By default, the Msieve demo application will perform all steps in order.
Each step can also be performed individually, for anyone who is familiar
with how NFS works and needs maximum control of their factorization. The
combining phase can run either all at once or in three separate subphases.
Steps 1-4, as well as each of the three subphases of step 4, all leave
intermediate information on disk that can be restarted from. In addition,
the sieving leaves a reminder on disk that allows restarting the sieving
from the previous point.
In order to make the NFS code more useful, the results from the sieving
step are in GGNFS format. This lets you use GGNFS to finish a factorization
Msieve has started, and also lets you use Msieve to finish a factorization
that GGNFS has started. Because GGNFS contains a much faster siever than
Msieve does, but Msieve has more sophisticated postprocessing, this
combination of the two tools can be nice for NFS experiments.
Distributed Computing
---------------------
As with the quadratic sieve module, it is possible to use multiple computers
to speed up the sieving step, which is by far the most time-consuming part
of the NFS process. A straightforward recipe for doing so is as follows:
- Run Msieve once and specify that only polynomial
generation take place. This will produce a tiny
factor base file containing the selected polynomial.
- Make a copy the factor base file for each copy of Msieve
that will be sieving.
- Start each copy of Msieve with a different range to sieve.
Each copy will automatically generate its own factor base.
An alternative that works nicely over a fast network is to generate the
polynomial and also do a little sieving. This will generate the complete
factor base, which all of the sieving machines can simultaneously read
from a network directory. The factor base is read-only once generated,
so this is safe.
Some notes on this process:
1. You can always just make up the polynomial you want Msieve to use,
instead of waiting for the library to generate its own. This is desirable
if you already know the polynomial to use. Stick the polynomial into
a text file and run the recipe like normal.
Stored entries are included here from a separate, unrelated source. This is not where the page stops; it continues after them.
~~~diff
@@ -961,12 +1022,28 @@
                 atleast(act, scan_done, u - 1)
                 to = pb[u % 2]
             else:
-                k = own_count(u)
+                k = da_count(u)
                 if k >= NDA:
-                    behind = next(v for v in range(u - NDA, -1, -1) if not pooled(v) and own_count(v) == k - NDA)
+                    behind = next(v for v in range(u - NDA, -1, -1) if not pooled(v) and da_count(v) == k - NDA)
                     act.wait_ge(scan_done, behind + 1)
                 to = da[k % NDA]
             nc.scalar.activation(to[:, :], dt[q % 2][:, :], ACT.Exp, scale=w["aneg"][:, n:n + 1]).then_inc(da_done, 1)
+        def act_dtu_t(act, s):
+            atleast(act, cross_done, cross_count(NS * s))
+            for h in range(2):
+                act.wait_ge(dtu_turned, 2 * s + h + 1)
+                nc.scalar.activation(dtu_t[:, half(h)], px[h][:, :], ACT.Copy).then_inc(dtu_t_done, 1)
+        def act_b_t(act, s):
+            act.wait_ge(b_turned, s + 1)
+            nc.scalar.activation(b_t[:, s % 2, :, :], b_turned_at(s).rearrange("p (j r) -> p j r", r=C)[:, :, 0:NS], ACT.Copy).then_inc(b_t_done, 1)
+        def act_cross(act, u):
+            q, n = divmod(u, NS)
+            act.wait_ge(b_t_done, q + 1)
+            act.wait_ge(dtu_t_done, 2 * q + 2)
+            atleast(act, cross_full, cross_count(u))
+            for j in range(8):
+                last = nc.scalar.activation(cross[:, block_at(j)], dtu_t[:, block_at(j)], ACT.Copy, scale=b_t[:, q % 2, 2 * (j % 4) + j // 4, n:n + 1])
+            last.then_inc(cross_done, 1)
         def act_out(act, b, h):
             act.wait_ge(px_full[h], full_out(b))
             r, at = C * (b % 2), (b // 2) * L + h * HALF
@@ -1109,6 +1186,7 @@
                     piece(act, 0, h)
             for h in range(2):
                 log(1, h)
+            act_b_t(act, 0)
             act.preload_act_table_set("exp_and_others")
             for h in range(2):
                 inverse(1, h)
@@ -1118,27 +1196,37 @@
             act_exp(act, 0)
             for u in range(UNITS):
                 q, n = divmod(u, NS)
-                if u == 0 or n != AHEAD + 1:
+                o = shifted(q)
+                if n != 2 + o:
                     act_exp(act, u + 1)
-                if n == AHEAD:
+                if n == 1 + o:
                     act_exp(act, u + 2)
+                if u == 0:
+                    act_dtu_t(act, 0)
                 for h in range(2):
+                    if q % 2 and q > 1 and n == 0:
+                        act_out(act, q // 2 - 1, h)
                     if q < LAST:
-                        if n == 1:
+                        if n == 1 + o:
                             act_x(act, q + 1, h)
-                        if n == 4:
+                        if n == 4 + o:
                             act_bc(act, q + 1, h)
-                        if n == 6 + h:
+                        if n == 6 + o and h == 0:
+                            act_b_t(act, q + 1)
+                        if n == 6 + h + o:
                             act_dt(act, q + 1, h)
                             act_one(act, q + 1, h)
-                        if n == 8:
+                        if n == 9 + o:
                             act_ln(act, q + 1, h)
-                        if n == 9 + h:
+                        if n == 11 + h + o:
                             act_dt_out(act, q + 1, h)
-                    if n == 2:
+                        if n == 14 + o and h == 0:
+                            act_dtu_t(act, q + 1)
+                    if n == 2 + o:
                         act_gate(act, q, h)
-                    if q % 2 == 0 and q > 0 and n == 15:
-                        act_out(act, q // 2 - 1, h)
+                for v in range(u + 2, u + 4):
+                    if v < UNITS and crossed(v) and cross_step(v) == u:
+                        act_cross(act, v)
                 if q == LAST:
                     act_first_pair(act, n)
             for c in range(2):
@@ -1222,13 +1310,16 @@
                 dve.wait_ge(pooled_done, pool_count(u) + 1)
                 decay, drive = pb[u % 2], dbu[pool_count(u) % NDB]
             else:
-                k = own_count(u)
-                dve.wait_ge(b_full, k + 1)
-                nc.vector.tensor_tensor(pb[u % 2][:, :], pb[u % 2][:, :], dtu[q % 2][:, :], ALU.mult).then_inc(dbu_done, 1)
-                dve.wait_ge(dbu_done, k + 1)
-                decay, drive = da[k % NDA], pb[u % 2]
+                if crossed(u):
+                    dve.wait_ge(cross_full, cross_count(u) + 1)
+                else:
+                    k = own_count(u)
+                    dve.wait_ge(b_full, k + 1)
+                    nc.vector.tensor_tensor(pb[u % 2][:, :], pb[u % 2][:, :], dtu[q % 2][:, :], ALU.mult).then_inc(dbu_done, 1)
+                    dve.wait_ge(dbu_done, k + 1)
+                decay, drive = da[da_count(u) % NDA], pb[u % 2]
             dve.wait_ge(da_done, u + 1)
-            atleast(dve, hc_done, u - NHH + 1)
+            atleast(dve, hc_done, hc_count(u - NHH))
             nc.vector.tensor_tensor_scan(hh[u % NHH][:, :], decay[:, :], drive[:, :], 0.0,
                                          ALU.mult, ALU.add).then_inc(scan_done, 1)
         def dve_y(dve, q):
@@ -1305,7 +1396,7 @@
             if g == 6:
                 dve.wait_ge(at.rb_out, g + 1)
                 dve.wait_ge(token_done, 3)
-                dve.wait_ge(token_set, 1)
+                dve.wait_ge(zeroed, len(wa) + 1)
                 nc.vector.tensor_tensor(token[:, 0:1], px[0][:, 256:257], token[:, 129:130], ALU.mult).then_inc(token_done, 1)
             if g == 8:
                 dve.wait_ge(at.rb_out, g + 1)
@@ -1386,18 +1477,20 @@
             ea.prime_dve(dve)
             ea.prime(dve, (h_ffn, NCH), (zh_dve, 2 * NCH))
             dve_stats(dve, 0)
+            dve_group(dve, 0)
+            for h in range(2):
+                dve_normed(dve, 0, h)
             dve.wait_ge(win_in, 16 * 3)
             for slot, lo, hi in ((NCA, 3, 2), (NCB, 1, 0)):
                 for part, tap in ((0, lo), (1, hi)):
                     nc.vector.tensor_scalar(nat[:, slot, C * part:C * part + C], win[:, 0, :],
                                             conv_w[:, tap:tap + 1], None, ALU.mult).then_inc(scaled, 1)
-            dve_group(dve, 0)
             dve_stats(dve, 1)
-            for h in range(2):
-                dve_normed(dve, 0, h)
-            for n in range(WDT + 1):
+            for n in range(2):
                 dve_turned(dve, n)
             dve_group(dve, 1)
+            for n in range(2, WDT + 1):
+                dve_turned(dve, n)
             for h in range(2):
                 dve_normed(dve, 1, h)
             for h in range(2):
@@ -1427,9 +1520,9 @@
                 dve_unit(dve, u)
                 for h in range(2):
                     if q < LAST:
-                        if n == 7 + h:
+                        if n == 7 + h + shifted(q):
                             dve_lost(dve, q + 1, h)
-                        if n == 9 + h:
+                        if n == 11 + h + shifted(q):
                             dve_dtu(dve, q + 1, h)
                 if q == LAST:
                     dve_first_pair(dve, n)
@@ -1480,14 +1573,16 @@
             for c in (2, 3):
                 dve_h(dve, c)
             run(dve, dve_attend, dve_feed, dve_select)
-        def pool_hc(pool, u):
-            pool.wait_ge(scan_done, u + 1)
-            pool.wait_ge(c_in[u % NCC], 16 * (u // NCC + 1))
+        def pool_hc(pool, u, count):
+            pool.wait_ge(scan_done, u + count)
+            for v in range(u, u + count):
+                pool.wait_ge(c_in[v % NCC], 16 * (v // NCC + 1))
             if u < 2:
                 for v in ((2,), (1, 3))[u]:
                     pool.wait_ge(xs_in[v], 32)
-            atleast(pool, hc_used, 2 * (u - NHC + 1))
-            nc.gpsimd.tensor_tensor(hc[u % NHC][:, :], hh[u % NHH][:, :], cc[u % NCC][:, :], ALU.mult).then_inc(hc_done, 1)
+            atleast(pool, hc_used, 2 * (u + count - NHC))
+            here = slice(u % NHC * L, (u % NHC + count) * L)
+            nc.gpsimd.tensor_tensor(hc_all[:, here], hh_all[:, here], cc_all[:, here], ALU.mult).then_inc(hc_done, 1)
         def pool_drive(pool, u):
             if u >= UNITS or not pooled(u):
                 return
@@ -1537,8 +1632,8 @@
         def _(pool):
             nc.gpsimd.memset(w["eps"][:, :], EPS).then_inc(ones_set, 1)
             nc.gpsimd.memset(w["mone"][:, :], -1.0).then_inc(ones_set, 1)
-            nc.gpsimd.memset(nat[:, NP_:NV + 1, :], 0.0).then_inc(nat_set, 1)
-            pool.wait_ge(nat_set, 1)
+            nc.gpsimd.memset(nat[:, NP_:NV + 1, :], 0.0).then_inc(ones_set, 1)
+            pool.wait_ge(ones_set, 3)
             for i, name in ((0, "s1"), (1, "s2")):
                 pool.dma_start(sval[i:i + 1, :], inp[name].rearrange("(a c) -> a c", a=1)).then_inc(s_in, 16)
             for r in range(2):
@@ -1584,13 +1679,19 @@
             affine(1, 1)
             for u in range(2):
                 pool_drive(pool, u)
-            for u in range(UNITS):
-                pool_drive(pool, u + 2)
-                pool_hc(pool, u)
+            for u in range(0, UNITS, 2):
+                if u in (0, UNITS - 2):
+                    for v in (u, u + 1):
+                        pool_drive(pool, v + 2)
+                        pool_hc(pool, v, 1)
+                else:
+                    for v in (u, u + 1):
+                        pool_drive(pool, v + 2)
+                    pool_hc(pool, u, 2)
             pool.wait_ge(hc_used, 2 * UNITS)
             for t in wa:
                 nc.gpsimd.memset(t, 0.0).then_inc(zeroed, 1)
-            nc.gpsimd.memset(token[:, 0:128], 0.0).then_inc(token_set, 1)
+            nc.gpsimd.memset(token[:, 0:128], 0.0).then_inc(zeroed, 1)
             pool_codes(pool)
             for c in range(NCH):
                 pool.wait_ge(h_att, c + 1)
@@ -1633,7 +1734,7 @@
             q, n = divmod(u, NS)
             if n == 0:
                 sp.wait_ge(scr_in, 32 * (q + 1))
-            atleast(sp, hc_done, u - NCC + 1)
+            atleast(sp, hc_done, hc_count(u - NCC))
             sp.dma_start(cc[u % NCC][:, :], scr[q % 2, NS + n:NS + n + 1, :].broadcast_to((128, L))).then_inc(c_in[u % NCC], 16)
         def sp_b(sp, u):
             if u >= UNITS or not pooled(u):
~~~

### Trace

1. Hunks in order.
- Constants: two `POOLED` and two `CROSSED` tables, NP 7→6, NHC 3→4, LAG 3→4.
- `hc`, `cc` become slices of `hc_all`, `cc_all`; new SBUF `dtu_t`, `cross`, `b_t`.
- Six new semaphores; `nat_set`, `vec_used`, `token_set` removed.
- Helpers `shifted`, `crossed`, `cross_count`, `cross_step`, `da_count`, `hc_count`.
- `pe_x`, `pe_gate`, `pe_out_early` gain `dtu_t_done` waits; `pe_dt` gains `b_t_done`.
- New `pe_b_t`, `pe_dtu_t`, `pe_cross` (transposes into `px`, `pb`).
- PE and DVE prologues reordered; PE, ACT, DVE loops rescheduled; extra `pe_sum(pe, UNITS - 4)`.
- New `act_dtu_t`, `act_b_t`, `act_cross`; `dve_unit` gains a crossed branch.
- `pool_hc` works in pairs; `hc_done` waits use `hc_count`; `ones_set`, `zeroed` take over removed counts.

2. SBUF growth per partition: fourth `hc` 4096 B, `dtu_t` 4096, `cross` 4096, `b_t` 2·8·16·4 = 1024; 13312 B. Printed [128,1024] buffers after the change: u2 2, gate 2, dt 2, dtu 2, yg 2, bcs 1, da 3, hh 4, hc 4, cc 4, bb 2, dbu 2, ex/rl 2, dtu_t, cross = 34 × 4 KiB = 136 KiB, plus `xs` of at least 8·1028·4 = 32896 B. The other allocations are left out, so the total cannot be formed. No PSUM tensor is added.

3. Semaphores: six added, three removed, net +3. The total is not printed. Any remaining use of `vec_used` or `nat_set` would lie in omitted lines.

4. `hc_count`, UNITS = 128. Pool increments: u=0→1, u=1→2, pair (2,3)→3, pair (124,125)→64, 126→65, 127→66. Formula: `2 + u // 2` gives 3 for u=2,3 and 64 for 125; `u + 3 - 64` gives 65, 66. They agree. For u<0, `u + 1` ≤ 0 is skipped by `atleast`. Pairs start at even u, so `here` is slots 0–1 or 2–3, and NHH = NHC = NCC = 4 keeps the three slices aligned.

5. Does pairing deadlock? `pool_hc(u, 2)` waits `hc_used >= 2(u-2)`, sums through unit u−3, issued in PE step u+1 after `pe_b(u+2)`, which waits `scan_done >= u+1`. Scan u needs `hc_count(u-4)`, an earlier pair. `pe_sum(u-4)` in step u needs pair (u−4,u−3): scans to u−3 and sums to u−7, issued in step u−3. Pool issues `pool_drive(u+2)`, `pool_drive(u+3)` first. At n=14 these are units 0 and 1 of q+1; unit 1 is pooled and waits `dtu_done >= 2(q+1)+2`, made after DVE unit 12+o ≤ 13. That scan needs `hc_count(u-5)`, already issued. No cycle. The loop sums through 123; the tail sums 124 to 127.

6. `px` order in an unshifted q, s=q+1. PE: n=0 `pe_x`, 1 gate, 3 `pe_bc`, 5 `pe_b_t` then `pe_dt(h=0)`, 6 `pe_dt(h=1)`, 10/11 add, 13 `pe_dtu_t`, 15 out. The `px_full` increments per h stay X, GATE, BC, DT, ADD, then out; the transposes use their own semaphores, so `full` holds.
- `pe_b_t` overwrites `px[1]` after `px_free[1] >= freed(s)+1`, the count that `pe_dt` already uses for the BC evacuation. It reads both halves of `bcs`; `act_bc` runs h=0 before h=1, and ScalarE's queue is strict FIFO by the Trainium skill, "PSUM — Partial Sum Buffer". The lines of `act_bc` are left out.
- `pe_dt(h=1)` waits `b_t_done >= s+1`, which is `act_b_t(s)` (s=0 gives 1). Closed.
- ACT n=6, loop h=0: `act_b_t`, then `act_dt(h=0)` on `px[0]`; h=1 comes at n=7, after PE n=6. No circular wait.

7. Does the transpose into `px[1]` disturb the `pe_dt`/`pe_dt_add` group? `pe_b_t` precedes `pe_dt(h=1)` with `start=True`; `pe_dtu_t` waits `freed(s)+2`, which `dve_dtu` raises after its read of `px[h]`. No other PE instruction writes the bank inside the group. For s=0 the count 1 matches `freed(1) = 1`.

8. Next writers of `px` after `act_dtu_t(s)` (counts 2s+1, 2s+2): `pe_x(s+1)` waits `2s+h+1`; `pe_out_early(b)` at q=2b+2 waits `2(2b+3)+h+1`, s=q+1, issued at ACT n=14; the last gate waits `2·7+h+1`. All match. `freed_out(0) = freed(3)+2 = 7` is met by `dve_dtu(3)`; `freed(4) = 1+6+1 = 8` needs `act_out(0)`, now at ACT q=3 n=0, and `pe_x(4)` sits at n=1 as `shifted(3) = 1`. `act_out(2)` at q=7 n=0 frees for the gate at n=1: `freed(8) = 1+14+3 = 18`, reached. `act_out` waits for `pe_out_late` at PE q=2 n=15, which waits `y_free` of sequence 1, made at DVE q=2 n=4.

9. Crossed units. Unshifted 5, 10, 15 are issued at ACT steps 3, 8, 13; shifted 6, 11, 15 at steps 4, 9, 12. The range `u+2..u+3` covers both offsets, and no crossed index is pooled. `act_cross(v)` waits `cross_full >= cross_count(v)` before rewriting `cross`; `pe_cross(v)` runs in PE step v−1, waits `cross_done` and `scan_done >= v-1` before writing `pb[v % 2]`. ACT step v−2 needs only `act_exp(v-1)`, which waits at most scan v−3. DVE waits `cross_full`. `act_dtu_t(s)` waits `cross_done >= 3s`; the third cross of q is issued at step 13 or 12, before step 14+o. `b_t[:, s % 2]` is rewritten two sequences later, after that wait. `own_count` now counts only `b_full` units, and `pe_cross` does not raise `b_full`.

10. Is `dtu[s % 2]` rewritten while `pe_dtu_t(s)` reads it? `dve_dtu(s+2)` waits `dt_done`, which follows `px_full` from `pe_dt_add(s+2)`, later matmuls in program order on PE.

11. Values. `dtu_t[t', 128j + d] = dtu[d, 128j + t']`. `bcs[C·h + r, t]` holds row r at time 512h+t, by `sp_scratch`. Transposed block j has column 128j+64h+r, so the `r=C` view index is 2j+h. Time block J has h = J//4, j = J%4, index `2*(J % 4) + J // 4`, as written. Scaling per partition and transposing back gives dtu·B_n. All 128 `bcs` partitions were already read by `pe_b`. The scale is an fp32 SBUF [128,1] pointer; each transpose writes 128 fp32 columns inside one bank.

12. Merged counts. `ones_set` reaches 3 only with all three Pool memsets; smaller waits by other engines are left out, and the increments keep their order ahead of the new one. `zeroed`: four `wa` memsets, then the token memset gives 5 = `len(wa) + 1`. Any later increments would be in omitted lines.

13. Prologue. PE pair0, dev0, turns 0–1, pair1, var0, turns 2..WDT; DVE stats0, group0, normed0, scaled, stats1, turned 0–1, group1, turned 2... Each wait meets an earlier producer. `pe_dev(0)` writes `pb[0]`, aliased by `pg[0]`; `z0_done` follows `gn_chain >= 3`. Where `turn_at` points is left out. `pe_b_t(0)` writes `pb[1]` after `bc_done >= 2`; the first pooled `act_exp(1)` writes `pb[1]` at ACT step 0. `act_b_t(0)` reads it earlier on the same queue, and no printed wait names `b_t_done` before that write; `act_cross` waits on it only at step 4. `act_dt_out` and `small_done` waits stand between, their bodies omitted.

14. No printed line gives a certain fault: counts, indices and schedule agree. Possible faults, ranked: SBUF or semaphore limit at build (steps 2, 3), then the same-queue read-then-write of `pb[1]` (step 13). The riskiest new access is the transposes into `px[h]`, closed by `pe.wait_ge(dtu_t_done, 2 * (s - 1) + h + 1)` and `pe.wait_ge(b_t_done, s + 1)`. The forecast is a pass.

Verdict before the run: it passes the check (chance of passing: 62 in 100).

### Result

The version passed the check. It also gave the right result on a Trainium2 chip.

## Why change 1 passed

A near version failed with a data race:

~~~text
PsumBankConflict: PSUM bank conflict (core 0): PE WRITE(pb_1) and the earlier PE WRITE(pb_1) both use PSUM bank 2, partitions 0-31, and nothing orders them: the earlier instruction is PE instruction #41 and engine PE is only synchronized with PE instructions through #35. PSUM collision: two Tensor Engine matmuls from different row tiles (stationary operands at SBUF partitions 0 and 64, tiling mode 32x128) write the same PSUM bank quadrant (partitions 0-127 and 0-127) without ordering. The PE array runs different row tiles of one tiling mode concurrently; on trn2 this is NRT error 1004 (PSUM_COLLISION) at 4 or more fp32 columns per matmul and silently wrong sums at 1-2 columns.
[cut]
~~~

2. NFS works better if you budget a sizable chunk of time for selecting
polnomials. If you're impatient, or just want something for a quick
test, interrupting Msieve while polynomial generation is in progress
will immediately print the current best polynomial to the factor base
file. You can also put a time limit on polynomial generation from
the command line.
3. Because Msieve uses a line siever, the range to sieve is measured in
'lines' This is a number 'b' between 1 and infinity, and specifying
the range to sieve involves just specifying a starting and ending value
of b
4. *Unlike* the quadratic sieve, the rate at which relations accumulate
is not constant. Small b values will generate many more relations than
large b values. Further, the library cannot just make up work to do
at random because it's likely that different sieving machines will
repeat each other's work. This means that for NFS, the bookkeeping
burden is on the user and not on the computer. One way to handle
this is to have a script assign relatively small ranges of work when
it notices sieving machines finishing their current range. A much
better way, not implemented, would be for the library to be told how
many machines are sieving and which number (1 to total) identifies
the current sieving machine. Then each sieving machine only does 1
out of every 'total' sieve lines. This automatically balances the
load fairly with no bookkeeping overhead, as long as all the sieving
machines are about the same speed.
5. If interrupted, a sieving machine will complete its current line and
state the line that it finished. A script can then parse the logfile
or the screen output and use that to restart from that point later on.